La porte à peine refermée, l’atelier reprend avec un jeu. Un dé est jeté, sur chacune des faces, différentes heures de la journée. En fonction du lancé, il s’agit de trouver le plus rapidement une phrase décrivant une situation correspondant à l’horaire. Mais l’équipe de trois joueurs conteste : en face ils sont quatre ! C’est déséquilibré ! C’est aussi à travers ces petites situations que les migrants apprennent à s’exprimer. Le match est serré, on en est au dernier point. Marlène lance le dé : « 8h15 ». Sultan, un Bangladais trentenaire, se lance « À 8h15, je faire la toilette. » Faux ! Iryna, une jeune Tchétchène dont le visage d’enfant témoigne à peine de ses 20 ans en profite : « À 8h15, je fais ma toilette. » Marlène valide le point. Applaudissement général !

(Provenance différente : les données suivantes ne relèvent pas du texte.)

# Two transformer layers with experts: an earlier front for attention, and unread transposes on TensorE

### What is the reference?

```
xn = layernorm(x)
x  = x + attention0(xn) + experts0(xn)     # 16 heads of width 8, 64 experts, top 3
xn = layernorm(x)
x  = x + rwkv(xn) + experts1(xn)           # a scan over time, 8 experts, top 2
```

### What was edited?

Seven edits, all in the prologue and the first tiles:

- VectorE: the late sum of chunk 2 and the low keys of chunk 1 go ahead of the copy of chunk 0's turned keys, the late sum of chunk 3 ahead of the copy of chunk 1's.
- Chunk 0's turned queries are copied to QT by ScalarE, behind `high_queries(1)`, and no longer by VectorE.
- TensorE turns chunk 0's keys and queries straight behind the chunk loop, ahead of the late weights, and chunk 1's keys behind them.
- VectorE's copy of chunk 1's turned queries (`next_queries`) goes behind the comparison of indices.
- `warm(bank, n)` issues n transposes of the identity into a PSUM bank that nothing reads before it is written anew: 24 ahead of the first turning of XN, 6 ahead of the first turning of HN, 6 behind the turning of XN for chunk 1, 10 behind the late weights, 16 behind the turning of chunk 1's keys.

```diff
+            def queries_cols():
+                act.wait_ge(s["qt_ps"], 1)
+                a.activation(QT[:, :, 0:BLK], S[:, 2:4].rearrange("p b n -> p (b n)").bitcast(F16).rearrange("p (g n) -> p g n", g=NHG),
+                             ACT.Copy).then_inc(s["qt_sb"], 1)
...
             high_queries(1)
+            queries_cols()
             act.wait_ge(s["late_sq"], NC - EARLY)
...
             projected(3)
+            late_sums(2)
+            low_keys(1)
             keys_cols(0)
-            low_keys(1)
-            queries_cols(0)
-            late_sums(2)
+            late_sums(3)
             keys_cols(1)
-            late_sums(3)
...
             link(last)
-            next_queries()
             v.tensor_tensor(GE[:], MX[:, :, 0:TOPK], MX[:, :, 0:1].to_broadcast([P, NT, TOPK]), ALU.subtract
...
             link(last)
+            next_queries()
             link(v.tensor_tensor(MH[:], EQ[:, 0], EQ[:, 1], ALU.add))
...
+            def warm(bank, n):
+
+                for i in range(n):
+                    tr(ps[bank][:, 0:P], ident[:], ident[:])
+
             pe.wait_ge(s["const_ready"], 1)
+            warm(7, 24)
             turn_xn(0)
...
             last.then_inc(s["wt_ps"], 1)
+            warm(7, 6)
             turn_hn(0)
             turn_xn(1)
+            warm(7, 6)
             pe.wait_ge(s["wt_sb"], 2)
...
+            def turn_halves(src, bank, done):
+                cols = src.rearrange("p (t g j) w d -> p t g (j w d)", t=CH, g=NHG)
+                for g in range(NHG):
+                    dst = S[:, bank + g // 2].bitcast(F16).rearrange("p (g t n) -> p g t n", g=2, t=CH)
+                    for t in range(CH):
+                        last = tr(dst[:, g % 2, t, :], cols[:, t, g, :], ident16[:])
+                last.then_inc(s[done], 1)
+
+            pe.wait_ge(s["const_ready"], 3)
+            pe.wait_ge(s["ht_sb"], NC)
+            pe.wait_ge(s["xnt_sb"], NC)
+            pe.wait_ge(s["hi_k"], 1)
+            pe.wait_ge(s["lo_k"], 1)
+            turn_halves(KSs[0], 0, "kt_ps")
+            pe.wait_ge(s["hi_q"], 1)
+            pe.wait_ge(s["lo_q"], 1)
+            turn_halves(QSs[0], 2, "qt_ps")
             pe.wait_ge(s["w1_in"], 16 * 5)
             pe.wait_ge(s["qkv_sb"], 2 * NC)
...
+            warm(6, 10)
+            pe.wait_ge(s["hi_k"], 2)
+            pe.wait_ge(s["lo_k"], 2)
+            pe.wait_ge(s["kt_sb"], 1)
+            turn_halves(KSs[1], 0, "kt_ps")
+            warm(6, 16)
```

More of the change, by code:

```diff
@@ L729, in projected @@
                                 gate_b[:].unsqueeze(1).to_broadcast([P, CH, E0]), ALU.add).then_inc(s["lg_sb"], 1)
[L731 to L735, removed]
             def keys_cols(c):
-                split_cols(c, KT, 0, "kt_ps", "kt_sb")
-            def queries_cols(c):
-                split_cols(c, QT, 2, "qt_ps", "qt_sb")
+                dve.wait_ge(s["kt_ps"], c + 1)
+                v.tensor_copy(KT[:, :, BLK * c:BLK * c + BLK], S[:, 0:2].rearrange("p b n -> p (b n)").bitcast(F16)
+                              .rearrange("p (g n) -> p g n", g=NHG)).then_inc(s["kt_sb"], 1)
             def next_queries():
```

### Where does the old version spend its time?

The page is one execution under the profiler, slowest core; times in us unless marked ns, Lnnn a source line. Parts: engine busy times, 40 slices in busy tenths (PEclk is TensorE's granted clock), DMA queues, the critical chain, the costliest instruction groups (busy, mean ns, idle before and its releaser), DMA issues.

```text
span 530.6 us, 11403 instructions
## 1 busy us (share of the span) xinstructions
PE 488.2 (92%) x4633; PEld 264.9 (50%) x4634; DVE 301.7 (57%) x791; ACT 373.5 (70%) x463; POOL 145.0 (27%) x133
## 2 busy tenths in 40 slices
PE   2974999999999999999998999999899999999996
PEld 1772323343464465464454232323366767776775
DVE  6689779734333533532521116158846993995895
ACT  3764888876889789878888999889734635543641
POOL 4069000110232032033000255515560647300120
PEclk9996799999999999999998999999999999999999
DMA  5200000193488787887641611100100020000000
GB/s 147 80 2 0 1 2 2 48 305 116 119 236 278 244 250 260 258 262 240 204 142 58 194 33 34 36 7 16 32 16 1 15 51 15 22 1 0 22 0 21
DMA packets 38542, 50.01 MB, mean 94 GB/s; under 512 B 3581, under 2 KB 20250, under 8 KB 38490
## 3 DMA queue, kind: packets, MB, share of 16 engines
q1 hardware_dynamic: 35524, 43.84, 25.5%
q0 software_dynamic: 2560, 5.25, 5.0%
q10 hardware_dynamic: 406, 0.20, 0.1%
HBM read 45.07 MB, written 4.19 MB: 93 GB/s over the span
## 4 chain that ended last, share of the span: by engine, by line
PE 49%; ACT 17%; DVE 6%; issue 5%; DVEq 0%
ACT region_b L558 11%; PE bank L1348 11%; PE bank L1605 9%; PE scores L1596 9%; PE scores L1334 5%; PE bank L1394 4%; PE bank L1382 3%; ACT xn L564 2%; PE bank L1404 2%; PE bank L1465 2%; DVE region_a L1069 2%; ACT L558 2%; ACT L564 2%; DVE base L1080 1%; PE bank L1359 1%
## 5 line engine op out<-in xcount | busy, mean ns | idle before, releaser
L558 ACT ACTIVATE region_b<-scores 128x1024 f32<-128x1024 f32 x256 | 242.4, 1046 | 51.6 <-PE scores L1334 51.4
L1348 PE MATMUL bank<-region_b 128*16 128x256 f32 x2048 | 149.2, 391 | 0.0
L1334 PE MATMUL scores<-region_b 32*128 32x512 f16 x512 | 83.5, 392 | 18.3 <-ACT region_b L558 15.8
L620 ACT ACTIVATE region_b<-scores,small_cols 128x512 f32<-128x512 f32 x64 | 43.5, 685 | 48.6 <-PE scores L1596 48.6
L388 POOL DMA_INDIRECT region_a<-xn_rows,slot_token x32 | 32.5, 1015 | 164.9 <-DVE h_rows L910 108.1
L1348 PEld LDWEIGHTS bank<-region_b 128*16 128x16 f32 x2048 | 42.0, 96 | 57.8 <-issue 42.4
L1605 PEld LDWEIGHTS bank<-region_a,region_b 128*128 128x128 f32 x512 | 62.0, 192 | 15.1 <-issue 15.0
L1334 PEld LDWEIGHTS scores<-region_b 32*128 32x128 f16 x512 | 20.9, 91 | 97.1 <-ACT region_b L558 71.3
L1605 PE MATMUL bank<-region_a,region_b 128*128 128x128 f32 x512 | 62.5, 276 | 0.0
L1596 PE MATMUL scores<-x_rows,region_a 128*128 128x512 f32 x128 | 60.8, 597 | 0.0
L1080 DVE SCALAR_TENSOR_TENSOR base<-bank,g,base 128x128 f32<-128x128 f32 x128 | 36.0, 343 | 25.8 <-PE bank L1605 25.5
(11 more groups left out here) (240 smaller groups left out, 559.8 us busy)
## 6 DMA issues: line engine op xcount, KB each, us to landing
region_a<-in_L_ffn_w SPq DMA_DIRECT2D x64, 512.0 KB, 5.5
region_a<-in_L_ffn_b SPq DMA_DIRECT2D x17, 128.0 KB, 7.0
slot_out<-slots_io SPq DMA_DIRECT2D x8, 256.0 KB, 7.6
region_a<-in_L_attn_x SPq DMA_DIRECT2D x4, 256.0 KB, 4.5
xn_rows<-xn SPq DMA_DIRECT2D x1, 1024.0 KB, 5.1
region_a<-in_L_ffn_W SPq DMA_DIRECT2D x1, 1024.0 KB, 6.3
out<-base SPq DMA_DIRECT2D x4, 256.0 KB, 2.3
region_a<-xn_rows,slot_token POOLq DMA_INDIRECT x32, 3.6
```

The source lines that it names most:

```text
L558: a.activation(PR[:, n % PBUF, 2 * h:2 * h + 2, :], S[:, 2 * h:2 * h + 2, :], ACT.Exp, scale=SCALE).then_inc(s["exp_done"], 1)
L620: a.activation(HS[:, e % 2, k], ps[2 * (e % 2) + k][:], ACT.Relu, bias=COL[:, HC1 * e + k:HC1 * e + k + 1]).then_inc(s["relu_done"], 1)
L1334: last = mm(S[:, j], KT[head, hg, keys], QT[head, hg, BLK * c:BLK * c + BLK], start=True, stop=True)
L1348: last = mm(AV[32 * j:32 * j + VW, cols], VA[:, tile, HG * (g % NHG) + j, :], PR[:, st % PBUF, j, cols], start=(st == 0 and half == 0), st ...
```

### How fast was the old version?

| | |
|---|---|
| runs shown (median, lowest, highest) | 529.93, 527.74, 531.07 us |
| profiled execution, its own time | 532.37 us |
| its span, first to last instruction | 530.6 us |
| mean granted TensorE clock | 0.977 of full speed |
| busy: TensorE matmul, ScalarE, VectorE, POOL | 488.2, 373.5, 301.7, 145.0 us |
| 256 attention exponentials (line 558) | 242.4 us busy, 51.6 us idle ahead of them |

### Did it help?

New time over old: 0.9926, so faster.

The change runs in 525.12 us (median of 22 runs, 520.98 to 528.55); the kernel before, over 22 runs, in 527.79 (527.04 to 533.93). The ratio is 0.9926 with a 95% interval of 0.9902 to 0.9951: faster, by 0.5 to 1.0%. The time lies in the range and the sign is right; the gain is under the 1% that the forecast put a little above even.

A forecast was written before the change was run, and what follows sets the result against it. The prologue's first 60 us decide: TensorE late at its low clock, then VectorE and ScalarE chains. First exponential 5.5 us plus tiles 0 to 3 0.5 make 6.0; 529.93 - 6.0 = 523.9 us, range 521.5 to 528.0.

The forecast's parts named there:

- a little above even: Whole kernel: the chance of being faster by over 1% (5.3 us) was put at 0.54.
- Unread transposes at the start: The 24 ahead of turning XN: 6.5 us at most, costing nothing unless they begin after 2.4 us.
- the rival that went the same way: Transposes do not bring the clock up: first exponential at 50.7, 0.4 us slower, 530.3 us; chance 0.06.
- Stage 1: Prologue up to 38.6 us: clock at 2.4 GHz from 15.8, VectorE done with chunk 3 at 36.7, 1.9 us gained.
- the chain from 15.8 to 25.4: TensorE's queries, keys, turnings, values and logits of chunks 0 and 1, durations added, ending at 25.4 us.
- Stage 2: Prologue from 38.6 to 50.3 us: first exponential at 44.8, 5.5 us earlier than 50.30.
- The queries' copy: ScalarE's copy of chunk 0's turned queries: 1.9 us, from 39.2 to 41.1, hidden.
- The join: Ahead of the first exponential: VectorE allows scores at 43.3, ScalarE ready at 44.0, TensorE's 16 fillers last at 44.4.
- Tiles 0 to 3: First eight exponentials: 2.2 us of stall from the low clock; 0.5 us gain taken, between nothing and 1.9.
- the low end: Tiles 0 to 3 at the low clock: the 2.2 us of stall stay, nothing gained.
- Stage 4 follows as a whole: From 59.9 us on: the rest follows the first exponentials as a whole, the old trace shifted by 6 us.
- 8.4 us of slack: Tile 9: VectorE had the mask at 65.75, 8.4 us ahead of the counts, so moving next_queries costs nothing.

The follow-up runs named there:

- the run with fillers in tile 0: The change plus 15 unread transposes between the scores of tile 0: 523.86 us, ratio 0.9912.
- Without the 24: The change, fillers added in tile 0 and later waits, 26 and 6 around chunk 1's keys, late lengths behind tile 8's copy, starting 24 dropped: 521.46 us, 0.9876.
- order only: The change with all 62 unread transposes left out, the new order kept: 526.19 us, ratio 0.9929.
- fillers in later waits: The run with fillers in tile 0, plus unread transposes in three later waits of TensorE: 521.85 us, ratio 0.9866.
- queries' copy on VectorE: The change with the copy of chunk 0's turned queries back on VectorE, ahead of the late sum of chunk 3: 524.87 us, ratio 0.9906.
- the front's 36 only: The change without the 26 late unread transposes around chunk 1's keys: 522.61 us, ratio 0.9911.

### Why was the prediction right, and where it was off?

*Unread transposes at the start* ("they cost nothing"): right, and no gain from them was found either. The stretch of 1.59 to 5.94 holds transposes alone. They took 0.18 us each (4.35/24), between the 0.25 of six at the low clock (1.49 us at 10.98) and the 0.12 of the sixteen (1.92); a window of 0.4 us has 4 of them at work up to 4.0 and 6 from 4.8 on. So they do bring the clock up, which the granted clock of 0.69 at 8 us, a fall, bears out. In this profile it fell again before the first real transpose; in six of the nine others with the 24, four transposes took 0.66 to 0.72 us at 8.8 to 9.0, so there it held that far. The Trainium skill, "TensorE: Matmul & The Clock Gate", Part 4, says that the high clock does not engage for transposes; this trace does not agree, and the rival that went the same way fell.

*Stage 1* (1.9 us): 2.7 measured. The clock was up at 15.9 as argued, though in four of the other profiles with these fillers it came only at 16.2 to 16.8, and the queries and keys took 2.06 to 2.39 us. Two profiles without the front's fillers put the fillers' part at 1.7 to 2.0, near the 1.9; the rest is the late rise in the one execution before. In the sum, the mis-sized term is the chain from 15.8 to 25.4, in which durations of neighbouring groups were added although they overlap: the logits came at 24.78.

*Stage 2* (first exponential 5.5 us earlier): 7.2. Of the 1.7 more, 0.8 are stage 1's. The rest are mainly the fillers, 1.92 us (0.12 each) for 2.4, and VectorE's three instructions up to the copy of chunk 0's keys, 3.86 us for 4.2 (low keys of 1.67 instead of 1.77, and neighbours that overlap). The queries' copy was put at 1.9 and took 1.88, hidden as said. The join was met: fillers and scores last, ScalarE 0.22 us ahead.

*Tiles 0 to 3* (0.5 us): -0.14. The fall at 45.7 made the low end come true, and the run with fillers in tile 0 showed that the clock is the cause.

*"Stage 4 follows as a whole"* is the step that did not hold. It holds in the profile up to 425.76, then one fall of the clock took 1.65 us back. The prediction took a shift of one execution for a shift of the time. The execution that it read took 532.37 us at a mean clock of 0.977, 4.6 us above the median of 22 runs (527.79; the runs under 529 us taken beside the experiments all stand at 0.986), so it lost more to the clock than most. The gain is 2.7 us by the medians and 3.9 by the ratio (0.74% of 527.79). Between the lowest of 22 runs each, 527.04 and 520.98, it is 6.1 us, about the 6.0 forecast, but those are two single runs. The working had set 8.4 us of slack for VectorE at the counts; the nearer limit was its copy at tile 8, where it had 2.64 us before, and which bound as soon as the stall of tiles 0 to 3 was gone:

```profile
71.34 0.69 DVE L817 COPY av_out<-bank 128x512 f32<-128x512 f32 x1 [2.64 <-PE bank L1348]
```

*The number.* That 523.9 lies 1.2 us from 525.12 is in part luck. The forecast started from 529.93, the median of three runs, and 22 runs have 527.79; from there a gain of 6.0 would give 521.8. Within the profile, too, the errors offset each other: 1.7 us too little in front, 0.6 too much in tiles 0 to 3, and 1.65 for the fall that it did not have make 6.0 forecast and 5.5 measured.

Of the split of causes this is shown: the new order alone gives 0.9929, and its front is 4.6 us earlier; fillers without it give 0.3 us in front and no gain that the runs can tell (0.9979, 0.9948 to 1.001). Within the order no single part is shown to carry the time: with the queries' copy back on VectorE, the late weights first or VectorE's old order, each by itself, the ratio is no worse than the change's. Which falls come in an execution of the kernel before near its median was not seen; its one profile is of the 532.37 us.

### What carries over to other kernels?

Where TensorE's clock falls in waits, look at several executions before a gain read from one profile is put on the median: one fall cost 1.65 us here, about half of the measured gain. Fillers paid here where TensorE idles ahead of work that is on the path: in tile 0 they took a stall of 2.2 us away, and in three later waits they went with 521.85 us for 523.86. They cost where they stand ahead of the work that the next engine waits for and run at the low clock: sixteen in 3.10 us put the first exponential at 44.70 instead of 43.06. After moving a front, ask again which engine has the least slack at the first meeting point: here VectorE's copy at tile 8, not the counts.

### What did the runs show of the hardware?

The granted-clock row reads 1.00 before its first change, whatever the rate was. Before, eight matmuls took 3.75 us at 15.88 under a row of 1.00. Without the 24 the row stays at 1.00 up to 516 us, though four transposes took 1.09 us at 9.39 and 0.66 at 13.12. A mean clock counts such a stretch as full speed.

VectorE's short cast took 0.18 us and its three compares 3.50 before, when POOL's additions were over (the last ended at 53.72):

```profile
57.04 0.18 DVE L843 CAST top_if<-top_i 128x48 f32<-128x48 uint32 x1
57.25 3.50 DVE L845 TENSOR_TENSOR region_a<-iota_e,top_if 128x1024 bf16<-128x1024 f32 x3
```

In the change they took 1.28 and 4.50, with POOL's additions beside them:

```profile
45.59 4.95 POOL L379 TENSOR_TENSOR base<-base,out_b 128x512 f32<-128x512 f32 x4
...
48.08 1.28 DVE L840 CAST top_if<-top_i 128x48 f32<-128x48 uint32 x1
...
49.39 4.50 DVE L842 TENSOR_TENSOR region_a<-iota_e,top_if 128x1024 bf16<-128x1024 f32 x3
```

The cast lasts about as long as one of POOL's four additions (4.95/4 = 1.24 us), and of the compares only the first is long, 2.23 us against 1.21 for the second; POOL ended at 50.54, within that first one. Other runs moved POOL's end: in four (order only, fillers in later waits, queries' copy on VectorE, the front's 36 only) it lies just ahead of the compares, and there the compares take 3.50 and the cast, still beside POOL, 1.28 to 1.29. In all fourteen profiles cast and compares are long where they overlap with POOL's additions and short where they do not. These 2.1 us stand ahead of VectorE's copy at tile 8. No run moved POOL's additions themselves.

Le français pour continuer

La bonne humeur studieuse est le dénominateur commun des différents ateliers. Celui animé par Aline, professeur d’arts plastiques à la retraite, en est un bel exemple. Installés au rez-de-chaussée dans la « Salle des banquettes », les participants ne sont, ce soir, que quatre. Le français s’apprend différemment pour ceux qui ont pu aller à l’école dans leur pays d’origine. Installé sur une banquette en cuir rouge et quelques chaises en bois autour de tables de café, le groupe discute à partir de situations quotidiennes. Aujourd’hui, ils commandent des sushis. À 21 ans, Youssef est le benjamin du groupe. En cuir depuis les bottes jusqu’à la veste, son sourire d’enfant du Maroc se détache de son allure de motard. « Pas toujours toi Youssef ! Laisse participer les autres », l’arrête Aline. Très motivé, du bout de son index, il esquisse dans le vide chaque mot qu’il épèle.

Du bout de son index, il esquisse dans le vide chaque mot qu’il épèle.

À ses côtés, Guiya, un élégant chinois cinquantenaire à la syntaxe encore hésitante, se confie volontiers. Il y a cinq ans, il ne connaissait aucun mot de français. « Je suis vieux, la tête a pas bien fonctionné », s’excuse-t-il face aux jeunes migrants, plus à l’aise. « Aujourd’hui, changé beaucoup, beaucoup. Beaucoup de mots, comprends. Plus simple acheter Carrefour. » Et s’il participe toujours assidument au cours, c’est parce qu’« en France continue la vie ».